- Assigned task: Scan each line of the records for the word "DMAs" and extract the ones that have it.

<<<<

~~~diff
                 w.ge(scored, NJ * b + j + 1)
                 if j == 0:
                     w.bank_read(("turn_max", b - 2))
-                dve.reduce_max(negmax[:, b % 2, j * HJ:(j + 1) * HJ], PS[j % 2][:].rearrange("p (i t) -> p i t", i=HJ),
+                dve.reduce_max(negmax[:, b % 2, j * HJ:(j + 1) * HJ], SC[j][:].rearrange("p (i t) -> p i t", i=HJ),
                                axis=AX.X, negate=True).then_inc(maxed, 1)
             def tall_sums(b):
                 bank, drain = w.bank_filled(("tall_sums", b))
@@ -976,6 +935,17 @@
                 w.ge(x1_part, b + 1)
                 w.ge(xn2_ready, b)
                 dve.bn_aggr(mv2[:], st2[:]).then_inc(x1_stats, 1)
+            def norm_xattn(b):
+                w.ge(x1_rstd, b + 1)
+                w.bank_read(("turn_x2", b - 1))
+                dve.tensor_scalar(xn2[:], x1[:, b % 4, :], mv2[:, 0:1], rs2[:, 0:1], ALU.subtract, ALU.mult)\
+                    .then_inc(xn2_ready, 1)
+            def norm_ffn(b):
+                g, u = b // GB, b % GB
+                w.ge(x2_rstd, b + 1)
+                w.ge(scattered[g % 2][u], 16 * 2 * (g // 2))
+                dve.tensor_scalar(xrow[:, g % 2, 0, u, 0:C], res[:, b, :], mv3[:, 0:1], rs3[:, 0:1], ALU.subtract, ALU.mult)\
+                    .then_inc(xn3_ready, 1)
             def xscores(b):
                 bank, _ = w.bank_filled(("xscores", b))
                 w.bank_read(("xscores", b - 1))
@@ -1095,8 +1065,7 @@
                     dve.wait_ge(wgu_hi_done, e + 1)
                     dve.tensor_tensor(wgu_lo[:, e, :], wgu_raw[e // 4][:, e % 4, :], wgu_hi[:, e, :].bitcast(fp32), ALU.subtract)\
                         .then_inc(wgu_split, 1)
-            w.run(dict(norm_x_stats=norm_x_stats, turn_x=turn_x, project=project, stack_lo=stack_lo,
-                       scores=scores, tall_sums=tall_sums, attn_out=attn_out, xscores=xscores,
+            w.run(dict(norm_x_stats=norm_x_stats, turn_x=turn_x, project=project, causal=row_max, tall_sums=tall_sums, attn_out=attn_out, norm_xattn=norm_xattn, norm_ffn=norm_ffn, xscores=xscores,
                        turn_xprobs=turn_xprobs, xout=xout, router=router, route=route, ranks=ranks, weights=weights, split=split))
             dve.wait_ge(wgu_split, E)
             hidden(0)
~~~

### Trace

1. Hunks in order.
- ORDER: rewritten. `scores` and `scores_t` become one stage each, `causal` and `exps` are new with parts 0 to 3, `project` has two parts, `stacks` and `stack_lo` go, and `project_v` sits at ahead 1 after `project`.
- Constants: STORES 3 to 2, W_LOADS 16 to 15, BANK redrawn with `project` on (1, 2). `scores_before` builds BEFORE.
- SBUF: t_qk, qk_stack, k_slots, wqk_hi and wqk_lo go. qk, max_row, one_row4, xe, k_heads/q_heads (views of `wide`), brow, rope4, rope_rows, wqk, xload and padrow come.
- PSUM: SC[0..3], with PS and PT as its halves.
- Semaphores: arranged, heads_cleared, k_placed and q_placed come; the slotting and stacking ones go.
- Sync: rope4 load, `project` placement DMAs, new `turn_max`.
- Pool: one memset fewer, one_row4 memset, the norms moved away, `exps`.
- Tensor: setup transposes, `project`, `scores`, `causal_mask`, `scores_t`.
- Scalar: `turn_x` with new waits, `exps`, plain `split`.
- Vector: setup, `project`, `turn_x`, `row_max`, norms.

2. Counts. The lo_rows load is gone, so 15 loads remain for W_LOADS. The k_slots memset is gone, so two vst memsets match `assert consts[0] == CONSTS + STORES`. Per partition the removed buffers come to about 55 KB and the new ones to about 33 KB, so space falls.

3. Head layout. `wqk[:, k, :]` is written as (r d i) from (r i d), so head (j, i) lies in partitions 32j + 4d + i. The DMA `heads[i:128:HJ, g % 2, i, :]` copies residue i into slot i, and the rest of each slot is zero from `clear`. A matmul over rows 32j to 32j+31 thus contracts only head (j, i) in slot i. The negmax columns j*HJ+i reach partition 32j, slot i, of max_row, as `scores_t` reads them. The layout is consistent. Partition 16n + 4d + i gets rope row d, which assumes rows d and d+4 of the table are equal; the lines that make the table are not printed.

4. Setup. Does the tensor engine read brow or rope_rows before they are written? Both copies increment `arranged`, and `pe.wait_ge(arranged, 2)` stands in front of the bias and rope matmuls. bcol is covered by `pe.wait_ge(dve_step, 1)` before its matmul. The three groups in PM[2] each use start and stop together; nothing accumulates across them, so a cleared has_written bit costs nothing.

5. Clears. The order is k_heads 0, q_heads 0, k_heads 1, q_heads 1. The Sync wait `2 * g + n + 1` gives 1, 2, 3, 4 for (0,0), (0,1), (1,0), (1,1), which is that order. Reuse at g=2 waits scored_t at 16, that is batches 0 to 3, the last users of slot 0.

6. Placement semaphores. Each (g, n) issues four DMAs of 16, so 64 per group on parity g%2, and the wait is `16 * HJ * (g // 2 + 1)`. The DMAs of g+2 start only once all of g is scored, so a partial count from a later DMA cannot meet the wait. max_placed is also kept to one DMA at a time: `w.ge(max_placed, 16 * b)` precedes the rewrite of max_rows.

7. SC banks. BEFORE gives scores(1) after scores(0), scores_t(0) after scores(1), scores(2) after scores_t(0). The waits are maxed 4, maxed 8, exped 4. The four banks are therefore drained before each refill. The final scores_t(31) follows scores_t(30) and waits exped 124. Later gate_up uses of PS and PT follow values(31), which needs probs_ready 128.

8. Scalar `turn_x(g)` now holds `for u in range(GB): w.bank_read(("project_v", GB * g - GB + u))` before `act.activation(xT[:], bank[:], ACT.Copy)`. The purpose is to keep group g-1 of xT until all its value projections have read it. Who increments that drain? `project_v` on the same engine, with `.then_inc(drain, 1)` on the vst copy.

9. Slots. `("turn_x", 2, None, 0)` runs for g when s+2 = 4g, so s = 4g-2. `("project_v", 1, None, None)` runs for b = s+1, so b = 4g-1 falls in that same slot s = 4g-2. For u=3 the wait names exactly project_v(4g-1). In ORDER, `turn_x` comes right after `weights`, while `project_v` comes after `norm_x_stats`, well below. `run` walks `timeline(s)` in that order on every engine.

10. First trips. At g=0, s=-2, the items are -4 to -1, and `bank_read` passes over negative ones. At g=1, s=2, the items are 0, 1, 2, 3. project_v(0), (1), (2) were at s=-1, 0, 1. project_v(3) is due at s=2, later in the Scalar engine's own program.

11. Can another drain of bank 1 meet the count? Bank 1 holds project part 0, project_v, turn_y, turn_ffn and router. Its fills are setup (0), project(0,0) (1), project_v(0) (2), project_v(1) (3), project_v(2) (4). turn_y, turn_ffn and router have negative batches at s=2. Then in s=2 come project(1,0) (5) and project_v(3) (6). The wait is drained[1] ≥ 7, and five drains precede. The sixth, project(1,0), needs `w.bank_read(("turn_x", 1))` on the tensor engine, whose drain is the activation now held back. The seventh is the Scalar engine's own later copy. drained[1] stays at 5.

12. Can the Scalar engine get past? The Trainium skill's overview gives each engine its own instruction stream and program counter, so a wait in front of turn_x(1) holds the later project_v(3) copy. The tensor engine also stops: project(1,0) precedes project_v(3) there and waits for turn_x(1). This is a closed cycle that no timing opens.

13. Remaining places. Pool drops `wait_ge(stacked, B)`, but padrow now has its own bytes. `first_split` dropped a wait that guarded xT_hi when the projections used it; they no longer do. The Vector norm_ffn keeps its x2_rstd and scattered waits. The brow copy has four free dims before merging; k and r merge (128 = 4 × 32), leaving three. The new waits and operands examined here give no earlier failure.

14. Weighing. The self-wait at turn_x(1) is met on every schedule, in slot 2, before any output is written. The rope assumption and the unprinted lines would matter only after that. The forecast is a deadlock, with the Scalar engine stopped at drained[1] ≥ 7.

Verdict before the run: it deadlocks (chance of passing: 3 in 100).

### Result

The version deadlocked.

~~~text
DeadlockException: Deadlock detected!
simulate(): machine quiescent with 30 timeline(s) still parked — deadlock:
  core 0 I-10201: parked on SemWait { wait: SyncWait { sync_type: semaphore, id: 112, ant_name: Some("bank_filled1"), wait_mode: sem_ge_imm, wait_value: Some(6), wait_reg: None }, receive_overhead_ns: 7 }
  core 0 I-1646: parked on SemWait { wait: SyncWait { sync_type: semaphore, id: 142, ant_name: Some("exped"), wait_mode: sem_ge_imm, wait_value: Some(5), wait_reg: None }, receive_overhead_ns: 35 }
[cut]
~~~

>>>>

- Answer space:
- Sync: rope4 load, `project` placement DMAs, new `turn_max`.
6. Placement semaphores. Each (g, n) issues four DMAs of 16, so 64 per group on parity g%2, and the wait is `16 * HJ * (g // 2 + 1)`. The DMAs of g+2 start only once all of g is scored, so a partial count from a later DMA cannot meet the wait. max_placed is also kept to one DMA at a time: `w.ge(max_placed, 16 * b)` precedes the rewrite of max_rows.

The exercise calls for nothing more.